- **Task to complete**
Reproduce the entries below exactly, but only from the line containing "dve.wait_ge(s_sod[i], 32 *" to the line containing "ST * V1]).then_inc(read, 1)", inclusive.

-- Material provided follows --

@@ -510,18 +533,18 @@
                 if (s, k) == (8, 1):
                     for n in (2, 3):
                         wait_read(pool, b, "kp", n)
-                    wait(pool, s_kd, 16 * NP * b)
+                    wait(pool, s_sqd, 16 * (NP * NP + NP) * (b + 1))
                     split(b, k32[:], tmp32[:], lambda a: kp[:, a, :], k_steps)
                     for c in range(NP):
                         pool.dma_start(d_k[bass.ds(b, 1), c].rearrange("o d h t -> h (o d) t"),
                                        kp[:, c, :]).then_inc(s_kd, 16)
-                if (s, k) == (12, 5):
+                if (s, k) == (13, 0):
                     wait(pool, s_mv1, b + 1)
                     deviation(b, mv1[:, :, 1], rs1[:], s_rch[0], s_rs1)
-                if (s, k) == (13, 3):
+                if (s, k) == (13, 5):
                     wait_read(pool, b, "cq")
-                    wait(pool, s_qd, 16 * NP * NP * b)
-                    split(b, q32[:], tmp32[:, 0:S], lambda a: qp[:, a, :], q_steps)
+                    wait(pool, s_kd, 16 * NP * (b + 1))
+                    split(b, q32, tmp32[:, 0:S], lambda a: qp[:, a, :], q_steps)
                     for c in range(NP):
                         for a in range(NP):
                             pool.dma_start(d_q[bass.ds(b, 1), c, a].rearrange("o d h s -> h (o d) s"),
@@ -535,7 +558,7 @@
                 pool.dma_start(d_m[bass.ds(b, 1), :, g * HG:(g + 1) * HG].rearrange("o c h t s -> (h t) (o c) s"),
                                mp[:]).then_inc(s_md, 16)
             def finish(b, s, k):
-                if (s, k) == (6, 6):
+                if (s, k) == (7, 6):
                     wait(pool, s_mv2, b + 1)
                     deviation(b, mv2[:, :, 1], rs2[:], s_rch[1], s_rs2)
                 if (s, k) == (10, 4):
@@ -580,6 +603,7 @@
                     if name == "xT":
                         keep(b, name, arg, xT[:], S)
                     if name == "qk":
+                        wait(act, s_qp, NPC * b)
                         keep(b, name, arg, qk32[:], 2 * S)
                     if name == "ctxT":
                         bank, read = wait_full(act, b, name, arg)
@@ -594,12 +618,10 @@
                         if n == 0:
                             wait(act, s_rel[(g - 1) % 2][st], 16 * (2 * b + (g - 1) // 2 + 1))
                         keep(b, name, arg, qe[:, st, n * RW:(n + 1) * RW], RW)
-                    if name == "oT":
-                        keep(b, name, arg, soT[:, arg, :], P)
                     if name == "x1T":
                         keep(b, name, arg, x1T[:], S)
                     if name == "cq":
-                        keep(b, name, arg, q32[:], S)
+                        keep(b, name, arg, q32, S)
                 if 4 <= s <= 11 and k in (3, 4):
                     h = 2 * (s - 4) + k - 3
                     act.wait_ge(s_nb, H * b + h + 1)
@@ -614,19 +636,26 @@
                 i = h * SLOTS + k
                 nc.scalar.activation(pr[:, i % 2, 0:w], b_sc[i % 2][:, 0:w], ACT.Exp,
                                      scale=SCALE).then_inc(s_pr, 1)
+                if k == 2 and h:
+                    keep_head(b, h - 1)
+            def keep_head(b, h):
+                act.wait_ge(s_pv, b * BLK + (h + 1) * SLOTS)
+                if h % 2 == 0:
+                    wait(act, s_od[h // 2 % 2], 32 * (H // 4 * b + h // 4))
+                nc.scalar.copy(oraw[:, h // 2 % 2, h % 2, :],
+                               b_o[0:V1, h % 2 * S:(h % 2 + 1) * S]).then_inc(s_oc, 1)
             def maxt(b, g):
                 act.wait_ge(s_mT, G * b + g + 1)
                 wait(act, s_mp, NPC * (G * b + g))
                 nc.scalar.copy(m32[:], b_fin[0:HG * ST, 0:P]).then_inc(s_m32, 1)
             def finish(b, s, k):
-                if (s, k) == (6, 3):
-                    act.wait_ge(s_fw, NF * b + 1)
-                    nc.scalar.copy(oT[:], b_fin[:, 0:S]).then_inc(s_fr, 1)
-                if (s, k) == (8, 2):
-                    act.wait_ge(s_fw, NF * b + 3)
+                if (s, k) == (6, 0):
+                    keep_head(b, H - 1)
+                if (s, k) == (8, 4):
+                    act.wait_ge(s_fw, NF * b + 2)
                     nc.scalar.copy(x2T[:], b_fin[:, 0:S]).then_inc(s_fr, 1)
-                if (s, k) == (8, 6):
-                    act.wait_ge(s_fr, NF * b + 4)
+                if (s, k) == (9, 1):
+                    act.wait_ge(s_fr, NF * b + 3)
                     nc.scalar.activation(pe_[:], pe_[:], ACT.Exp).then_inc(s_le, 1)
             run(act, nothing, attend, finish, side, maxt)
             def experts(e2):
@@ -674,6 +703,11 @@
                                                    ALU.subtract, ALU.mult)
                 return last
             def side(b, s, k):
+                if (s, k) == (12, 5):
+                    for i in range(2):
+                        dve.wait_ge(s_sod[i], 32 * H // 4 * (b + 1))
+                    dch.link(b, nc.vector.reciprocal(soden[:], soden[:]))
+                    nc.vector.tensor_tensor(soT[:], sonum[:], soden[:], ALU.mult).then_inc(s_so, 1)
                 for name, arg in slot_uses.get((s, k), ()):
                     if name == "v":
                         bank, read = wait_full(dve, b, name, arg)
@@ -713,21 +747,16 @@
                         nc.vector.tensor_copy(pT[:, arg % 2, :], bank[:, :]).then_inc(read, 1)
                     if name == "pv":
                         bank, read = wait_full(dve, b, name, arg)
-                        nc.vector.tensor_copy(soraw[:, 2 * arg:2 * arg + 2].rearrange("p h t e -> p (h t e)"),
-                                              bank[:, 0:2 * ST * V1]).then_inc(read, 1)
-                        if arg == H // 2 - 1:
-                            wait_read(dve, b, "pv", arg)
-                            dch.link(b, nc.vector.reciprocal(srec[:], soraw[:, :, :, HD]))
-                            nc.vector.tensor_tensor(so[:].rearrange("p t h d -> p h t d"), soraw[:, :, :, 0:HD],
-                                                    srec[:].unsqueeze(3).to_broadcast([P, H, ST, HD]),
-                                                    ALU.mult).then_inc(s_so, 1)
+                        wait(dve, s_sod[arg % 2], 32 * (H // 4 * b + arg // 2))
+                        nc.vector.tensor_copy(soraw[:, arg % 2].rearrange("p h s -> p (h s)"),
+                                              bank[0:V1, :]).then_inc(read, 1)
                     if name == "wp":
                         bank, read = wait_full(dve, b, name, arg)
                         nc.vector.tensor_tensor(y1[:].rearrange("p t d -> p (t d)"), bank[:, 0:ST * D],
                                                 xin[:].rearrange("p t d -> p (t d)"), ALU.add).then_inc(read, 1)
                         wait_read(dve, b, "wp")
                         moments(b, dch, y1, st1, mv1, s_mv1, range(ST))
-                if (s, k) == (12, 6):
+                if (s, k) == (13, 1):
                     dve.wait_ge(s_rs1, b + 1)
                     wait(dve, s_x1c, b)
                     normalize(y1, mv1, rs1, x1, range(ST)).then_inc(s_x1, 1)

-- Material provided concluded --

- **Exercise solution**
+                        dve.wait_ge(s_sod[i], 32 * H // 4 * (b + 1))
+                    dch.link(b, nc.vector.reciprocal(soden[:], soden[:]))
+                    nc.vector.tensor_tensor(soT[:], sonum[:], soden[:], ALU.mult).then_inc(s_so, 1)
                 for name, arg in slot_uses.get((s, k), ()):
                     if name == "v":
                         bank, read = wait_full(dve, b, name, arg)
@@ -713,21 +747,16 @@
                         nc.vector.tensor_copy(pT[:, arg % 2, :], bank[:, :]).then_inc(read, 1)
                     if name == "pv":
                         bank, read = wait_full(dve, b, name, arg)
-                        nc.vector.tensor_copy(soraw[:, 2 * arg:2 * arg + 2].rearrange("p h t e -> p (h t e)"),
-                                              bank[:, 0:2 * ST * V1]).then_inc(read, 1)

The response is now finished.